Task:
Copy each line of the following data that contains "squares".
⁂
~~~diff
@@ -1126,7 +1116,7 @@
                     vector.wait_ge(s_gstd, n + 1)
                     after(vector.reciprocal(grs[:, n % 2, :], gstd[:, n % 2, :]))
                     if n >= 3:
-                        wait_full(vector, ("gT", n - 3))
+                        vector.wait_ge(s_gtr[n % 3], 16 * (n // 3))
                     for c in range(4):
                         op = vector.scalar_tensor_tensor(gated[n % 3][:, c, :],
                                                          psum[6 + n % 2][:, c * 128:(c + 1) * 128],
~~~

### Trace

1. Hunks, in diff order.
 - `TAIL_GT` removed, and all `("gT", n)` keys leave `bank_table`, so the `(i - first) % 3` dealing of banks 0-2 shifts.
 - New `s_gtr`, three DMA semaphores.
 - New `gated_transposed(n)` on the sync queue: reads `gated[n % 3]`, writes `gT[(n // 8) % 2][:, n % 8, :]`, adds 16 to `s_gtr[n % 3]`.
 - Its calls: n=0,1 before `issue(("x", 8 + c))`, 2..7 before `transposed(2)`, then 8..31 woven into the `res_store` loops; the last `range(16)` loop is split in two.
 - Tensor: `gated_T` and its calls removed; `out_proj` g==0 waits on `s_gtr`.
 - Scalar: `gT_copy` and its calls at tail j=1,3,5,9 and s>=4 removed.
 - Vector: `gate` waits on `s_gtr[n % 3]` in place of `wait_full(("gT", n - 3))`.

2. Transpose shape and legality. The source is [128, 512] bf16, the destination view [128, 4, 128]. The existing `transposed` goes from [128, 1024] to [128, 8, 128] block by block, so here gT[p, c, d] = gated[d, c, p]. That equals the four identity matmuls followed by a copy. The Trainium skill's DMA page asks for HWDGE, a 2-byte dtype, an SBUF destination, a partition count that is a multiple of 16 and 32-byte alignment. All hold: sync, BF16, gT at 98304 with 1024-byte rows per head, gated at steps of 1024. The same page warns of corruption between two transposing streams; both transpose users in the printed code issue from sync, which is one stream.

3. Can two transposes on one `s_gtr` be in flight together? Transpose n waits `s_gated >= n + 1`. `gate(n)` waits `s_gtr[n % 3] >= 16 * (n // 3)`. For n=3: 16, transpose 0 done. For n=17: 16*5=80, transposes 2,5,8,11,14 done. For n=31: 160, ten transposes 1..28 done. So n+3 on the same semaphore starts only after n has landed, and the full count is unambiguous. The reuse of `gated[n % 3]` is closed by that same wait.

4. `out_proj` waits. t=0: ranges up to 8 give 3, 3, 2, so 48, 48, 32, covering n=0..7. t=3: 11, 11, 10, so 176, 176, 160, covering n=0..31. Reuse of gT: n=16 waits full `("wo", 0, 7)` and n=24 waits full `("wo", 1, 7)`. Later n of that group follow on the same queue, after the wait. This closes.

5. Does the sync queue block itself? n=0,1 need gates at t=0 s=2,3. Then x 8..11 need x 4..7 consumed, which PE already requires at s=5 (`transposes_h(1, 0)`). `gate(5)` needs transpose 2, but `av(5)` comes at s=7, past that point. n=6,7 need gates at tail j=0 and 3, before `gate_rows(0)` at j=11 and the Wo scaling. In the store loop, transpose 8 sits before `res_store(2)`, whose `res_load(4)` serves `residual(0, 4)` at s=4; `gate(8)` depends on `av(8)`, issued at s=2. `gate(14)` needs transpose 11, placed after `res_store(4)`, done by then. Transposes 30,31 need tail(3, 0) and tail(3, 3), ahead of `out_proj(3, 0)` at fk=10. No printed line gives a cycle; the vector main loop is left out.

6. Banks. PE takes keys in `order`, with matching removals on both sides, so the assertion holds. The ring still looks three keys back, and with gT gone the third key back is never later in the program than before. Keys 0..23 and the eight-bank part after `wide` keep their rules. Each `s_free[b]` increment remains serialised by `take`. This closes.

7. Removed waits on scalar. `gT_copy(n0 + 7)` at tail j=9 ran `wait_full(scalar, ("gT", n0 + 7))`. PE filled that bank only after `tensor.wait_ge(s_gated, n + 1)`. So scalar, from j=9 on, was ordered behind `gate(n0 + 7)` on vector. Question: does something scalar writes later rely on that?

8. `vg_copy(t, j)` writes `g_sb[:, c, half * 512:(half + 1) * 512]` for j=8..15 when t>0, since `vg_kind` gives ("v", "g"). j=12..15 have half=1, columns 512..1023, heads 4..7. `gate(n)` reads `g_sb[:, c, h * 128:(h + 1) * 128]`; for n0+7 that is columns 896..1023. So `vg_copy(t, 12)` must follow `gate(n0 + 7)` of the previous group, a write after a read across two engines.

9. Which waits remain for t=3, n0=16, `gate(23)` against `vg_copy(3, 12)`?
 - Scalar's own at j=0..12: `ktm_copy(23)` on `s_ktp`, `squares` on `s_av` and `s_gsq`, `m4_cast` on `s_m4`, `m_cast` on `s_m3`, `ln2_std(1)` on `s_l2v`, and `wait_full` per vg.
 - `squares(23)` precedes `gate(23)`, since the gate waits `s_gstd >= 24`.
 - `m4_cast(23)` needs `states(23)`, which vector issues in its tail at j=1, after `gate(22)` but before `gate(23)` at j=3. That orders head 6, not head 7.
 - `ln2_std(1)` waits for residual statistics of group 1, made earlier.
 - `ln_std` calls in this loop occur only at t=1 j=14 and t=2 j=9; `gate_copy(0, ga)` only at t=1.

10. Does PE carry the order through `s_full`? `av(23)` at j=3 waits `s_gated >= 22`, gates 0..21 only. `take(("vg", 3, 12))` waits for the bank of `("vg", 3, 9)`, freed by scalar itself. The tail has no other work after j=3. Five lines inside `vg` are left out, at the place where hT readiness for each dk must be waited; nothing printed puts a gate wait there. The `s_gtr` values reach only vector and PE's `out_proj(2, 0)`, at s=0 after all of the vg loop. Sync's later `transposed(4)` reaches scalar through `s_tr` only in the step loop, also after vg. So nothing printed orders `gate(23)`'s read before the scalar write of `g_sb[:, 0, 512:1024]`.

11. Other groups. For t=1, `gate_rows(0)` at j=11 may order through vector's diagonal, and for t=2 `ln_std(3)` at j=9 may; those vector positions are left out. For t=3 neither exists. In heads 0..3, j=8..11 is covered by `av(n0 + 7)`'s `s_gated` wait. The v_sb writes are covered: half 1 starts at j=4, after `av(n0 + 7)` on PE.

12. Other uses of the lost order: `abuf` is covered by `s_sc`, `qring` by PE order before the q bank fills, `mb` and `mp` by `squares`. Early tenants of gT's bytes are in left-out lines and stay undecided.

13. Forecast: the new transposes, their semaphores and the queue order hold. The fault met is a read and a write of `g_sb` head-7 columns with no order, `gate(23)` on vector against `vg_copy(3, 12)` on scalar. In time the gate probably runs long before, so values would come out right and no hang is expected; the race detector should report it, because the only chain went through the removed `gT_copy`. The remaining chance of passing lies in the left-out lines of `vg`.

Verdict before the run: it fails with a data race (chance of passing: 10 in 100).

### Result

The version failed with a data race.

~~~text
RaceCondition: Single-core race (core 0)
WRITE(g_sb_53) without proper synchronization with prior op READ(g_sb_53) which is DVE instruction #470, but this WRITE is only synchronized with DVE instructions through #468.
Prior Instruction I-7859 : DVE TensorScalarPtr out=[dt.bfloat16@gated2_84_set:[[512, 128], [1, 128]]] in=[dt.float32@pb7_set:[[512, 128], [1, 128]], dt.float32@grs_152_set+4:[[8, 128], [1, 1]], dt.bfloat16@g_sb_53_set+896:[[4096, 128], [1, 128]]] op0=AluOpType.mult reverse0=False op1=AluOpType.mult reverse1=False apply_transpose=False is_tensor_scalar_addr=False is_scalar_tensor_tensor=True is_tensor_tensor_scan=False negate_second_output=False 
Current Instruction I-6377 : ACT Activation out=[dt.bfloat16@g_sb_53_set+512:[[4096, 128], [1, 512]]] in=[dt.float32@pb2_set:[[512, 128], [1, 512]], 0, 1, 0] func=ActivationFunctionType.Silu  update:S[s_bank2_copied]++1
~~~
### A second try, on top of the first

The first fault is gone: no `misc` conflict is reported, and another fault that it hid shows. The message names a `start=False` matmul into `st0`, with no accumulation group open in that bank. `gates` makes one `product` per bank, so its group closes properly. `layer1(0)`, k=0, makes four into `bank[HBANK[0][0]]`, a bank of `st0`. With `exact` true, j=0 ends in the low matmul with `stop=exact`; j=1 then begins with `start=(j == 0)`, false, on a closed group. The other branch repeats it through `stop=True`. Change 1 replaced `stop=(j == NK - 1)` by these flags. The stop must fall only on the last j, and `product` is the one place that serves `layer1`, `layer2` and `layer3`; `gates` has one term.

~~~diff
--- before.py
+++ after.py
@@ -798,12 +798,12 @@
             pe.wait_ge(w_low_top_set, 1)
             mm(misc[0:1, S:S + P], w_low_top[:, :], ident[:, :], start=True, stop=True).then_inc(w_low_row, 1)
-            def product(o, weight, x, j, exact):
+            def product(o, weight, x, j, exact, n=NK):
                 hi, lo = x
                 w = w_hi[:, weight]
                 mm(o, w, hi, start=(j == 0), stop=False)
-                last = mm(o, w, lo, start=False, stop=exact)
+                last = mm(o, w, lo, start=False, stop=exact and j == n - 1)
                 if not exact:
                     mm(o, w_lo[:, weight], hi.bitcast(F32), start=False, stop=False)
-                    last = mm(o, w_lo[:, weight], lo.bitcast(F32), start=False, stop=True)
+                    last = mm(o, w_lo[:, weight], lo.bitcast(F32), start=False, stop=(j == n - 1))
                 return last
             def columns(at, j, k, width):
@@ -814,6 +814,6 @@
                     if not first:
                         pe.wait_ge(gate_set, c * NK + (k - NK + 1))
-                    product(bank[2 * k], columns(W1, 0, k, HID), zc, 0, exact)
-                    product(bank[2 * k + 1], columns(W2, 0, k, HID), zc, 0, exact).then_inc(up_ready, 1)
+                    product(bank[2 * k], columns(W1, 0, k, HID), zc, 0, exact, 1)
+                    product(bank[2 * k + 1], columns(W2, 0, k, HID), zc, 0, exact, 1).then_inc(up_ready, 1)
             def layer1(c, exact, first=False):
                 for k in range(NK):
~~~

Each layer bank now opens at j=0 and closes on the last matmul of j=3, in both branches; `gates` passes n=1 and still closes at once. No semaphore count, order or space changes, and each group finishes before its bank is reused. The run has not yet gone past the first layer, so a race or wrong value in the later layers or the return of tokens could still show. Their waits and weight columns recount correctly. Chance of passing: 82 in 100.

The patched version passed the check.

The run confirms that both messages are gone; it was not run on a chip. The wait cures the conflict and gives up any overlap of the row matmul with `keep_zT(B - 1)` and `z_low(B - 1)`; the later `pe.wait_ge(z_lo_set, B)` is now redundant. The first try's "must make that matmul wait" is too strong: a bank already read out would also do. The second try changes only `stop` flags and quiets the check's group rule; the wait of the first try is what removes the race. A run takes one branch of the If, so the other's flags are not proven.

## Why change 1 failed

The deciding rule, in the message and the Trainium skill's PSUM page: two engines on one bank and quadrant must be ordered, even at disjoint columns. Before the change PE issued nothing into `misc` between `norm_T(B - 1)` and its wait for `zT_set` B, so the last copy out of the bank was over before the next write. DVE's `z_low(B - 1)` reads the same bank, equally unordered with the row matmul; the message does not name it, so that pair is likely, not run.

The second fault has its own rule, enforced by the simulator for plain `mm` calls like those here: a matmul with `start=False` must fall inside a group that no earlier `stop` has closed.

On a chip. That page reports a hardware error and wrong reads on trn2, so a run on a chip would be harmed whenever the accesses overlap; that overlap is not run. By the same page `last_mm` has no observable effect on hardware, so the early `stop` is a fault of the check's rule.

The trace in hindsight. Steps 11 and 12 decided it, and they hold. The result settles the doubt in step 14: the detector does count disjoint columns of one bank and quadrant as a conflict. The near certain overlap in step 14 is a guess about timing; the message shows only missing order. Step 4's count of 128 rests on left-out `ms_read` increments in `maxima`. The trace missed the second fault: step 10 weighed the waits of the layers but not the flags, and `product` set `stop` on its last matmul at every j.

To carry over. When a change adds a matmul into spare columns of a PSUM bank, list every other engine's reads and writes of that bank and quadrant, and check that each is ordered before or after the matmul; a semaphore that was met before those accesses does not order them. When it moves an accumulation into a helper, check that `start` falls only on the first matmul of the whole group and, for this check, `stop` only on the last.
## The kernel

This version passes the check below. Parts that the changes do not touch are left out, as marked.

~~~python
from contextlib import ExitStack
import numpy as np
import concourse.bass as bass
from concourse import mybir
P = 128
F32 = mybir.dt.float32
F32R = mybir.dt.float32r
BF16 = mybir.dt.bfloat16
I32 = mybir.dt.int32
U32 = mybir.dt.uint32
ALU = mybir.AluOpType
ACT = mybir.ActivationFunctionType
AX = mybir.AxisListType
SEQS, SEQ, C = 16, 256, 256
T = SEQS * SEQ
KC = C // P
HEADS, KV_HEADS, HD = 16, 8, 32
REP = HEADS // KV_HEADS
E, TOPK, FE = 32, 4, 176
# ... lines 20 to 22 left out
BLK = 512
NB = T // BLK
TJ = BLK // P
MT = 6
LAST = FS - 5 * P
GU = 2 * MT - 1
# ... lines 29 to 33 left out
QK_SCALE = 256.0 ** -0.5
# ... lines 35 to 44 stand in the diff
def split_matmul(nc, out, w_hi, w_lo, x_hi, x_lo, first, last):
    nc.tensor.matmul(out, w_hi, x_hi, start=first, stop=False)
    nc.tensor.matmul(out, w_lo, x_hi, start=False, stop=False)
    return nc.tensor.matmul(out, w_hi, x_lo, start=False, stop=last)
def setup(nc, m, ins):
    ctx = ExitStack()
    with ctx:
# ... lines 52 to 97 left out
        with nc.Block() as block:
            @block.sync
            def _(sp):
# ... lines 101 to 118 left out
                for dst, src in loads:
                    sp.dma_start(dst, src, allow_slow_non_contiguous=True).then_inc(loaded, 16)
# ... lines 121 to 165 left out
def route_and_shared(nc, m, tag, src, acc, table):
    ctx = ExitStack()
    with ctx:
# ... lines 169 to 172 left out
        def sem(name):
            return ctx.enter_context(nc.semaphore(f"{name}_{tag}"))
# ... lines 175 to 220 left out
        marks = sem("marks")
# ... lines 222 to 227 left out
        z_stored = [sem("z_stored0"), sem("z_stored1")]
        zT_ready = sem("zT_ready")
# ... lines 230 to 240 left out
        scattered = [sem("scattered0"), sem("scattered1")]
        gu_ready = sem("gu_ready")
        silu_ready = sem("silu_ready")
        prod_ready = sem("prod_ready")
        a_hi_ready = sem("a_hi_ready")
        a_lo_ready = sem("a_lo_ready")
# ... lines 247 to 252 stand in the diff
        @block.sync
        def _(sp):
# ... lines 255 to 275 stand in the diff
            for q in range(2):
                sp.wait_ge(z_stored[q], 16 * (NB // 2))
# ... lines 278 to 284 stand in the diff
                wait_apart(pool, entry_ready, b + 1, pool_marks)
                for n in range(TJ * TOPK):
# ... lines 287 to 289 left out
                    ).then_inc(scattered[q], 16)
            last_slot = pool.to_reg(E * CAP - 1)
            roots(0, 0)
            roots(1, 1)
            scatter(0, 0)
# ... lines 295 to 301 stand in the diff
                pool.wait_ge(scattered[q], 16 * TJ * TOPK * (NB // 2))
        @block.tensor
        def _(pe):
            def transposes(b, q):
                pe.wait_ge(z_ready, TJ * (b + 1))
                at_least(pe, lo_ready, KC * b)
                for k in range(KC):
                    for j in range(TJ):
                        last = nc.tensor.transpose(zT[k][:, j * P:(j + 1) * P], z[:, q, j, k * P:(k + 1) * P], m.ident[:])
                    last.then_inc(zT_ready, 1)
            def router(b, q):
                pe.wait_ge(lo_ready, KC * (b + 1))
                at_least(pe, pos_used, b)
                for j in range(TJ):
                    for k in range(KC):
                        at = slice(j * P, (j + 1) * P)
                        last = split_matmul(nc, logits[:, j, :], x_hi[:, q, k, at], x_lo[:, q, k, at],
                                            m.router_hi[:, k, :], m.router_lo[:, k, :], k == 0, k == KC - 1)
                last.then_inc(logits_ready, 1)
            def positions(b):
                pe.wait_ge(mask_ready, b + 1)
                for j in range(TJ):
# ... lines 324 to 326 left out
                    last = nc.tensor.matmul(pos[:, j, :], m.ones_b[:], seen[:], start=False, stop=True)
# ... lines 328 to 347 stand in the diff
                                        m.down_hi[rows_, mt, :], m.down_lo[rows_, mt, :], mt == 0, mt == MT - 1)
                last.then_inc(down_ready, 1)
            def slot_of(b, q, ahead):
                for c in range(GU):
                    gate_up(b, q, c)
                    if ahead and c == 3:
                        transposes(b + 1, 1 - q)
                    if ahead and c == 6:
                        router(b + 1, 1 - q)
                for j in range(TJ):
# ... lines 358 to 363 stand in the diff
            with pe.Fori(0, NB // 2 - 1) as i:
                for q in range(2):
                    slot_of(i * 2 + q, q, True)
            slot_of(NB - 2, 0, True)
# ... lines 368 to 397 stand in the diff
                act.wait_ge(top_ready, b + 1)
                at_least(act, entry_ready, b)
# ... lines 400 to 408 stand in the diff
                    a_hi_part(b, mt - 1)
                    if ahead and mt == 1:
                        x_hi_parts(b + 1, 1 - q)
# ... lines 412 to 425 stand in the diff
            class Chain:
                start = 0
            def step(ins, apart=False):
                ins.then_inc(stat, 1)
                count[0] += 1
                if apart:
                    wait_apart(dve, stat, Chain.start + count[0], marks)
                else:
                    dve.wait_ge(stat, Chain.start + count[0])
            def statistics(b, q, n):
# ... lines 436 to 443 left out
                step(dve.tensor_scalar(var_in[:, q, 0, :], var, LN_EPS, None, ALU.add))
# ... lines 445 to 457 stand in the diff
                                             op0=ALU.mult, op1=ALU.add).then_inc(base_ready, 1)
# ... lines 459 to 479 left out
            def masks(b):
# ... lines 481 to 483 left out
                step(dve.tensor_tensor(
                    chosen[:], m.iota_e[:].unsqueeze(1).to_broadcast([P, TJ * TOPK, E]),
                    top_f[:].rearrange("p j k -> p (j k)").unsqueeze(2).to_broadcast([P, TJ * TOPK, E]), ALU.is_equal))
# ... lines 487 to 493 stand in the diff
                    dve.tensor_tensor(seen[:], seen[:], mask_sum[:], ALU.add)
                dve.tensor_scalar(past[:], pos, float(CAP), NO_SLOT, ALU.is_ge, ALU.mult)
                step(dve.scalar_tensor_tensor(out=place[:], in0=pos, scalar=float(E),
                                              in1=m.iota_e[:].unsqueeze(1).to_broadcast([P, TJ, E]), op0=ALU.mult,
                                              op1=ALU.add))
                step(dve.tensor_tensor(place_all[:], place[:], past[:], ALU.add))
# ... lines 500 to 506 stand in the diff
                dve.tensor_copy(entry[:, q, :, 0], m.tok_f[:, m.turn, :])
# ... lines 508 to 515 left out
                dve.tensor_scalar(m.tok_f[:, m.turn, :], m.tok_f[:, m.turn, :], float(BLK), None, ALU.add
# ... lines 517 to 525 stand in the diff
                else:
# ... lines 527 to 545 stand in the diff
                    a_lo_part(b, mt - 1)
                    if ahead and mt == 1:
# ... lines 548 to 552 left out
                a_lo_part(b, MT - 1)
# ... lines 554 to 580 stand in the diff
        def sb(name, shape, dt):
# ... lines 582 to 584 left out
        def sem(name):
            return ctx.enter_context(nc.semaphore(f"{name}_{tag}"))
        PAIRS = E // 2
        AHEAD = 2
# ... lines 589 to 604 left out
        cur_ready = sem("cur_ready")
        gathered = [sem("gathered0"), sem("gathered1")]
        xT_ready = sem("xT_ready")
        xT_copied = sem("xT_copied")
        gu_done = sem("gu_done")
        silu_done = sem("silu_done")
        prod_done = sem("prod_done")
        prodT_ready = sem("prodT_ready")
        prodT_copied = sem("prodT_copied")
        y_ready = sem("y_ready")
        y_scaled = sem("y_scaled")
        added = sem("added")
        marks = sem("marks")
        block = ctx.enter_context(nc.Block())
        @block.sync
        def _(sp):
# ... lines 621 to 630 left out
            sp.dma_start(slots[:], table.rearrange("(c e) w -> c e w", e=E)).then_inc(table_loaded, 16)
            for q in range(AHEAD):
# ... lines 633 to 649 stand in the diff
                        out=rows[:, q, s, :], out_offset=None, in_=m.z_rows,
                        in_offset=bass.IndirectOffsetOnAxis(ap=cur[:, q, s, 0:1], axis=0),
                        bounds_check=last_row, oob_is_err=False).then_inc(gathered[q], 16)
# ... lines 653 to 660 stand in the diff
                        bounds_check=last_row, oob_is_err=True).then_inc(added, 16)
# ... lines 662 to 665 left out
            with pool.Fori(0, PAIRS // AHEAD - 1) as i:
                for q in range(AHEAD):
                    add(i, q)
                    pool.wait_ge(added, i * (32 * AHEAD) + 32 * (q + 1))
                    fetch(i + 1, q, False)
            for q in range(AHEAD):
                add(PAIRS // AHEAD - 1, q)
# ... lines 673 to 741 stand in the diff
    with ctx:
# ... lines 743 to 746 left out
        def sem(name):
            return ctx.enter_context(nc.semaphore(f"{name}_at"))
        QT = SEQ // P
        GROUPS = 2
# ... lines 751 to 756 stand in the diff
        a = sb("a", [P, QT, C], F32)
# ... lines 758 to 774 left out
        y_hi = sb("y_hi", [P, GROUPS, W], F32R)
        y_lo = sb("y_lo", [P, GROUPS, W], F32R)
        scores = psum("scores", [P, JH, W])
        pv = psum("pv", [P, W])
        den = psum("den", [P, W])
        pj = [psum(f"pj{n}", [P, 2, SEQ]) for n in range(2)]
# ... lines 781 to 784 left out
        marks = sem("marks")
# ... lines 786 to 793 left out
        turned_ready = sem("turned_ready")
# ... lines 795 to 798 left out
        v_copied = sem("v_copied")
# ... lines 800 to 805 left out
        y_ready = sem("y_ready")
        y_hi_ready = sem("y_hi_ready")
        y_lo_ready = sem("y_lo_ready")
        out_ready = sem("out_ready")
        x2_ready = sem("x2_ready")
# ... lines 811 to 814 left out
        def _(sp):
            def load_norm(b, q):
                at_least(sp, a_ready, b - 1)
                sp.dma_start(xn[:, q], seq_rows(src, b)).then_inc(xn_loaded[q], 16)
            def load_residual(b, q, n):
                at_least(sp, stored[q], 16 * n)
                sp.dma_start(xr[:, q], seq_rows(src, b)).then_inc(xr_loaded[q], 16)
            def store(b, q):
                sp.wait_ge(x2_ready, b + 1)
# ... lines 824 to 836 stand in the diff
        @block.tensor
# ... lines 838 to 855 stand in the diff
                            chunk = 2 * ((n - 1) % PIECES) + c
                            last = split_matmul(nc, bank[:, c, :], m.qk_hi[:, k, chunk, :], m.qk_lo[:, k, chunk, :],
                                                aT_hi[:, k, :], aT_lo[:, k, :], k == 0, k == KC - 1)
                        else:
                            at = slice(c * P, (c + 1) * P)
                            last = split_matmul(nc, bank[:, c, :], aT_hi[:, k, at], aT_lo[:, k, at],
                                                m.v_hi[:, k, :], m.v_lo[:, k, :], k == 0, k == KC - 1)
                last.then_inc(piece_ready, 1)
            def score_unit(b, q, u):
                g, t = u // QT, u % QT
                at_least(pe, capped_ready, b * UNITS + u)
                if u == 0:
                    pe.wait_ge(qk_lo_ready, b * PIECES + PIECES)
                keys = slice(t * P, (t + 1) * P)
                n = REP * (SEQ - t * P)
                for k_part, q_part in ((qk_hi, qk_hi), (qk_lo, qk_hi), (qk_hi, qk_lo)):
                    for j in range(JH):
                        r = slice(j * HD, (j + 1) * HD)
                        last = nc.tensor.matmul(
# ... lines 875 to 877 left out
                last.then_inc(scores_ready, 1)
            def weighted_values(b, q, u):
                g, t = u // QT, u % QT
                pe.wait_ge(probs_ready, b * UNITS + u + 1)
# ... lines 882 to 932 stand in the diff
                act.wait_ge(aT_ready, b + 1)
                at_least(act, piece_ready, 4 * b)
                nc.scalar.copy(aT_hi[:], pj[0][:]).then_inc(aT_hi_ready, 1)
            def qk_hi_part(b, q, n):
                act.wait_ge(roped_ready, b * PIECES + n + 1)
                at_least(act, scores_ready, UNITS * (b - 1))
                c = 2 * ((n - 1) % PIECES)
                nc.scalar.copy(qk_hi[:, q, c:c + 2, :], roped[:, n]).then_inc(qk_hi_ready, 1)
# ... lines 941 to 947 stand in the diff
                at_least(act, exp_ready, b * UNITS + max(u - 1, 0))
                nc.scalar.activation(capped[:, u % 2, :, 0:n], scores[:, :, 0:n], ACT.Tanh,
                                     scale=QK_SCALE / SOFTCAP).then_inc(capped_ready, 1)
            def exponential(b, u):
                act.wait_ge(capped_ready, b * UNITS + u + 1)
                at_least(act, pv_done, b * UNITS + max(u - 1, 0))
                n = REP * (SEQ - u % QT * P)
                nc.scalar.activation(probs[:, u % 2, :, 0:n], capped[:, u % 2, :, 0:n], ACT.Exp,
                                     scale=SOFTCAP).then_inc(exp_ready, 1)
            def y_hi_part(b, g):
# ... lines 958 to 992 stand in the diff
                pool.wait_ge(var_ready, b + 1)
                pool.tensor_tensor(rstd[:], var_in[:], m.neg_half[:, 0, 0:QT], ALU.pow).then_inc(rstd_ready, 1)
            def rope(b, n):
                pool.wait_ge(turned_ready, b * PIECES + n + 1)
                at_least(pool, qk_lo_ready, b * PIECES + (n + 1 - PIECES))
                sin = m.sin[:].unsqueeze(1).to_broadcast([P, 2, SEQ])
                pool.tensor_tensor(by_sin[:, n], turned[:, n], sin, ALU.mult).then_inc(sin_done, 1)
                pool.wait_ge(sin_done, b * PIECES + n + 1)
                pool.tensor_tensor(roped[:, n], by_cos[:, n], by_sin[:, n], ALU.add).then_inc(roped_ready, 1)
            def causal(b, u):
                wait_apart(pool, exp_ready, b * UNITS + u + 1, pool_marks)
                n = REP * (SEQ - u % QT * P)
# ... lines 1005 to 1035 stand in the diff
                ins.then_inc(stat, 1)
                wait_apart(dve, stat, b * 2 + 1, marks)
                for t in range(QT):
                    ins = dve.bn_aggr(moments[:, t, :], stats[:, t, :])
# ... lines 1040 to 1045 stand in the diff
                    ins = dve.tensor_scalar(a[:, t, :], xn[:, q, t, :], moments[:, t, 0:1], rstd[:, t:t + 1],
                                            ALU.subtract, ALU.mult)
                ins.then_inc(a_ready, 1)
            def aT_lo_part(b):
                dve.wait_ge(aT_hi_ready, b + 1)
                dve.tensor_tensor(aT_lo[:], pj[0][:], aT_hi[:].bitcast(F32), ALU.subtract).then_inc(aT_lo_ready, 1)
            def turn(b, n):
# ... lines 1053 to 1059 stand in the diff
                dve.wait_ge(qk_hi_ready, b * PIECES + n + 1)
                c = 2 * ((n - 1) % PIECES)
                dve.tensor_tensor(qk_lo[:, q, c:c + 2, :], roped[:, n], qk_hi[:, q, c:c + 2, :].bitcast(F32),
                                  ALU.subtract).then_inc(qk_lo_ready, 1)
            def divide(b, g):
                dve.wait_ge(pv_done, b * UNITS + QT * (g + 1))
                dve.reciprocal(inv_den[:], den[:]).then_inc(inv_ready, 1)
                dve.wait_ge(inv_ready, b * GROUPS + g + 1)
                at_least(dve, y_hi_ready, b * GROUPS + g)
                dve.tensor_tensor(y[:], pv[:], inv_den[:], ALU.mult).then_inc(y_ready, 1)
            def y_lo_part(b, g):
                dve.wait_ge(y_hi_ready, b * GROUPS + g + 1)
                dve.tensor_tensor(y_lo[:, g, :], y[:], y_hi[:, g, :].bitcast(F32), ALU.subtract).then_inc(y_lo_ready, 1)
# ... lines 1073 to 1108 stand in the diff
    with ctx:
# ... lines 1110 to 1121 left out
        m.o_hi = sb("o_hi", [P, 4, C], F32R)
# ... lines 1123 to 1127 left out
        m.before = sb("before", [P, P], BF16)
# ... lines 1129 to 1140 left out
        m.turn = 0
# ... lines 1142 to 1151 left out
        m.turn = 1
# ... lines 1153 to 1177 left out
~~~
⁂
Solution to the exercise:
 - Scalar's own at j=0..12: `ktm_copy(23)` on `s_ktp`, `squares` on `s_av` and `s_gsq`, `m4_cast` on `s_m4`, `m_cast` on `s_m3`, `ln2_std(1)` on `s_l2v`, and `wait_full` per vg.
 - `squares(23)` precedes `gate(23)`, since the gate waits `s_gstd >= 24`.
12. Other uses of the lost order: `abuf` is covered by `s_sc`, `qring` by PE order before the q bank fills, `mb` and `mp` by `squares`. Early tenants of gT's bytes are in left-out lines and stay undecided.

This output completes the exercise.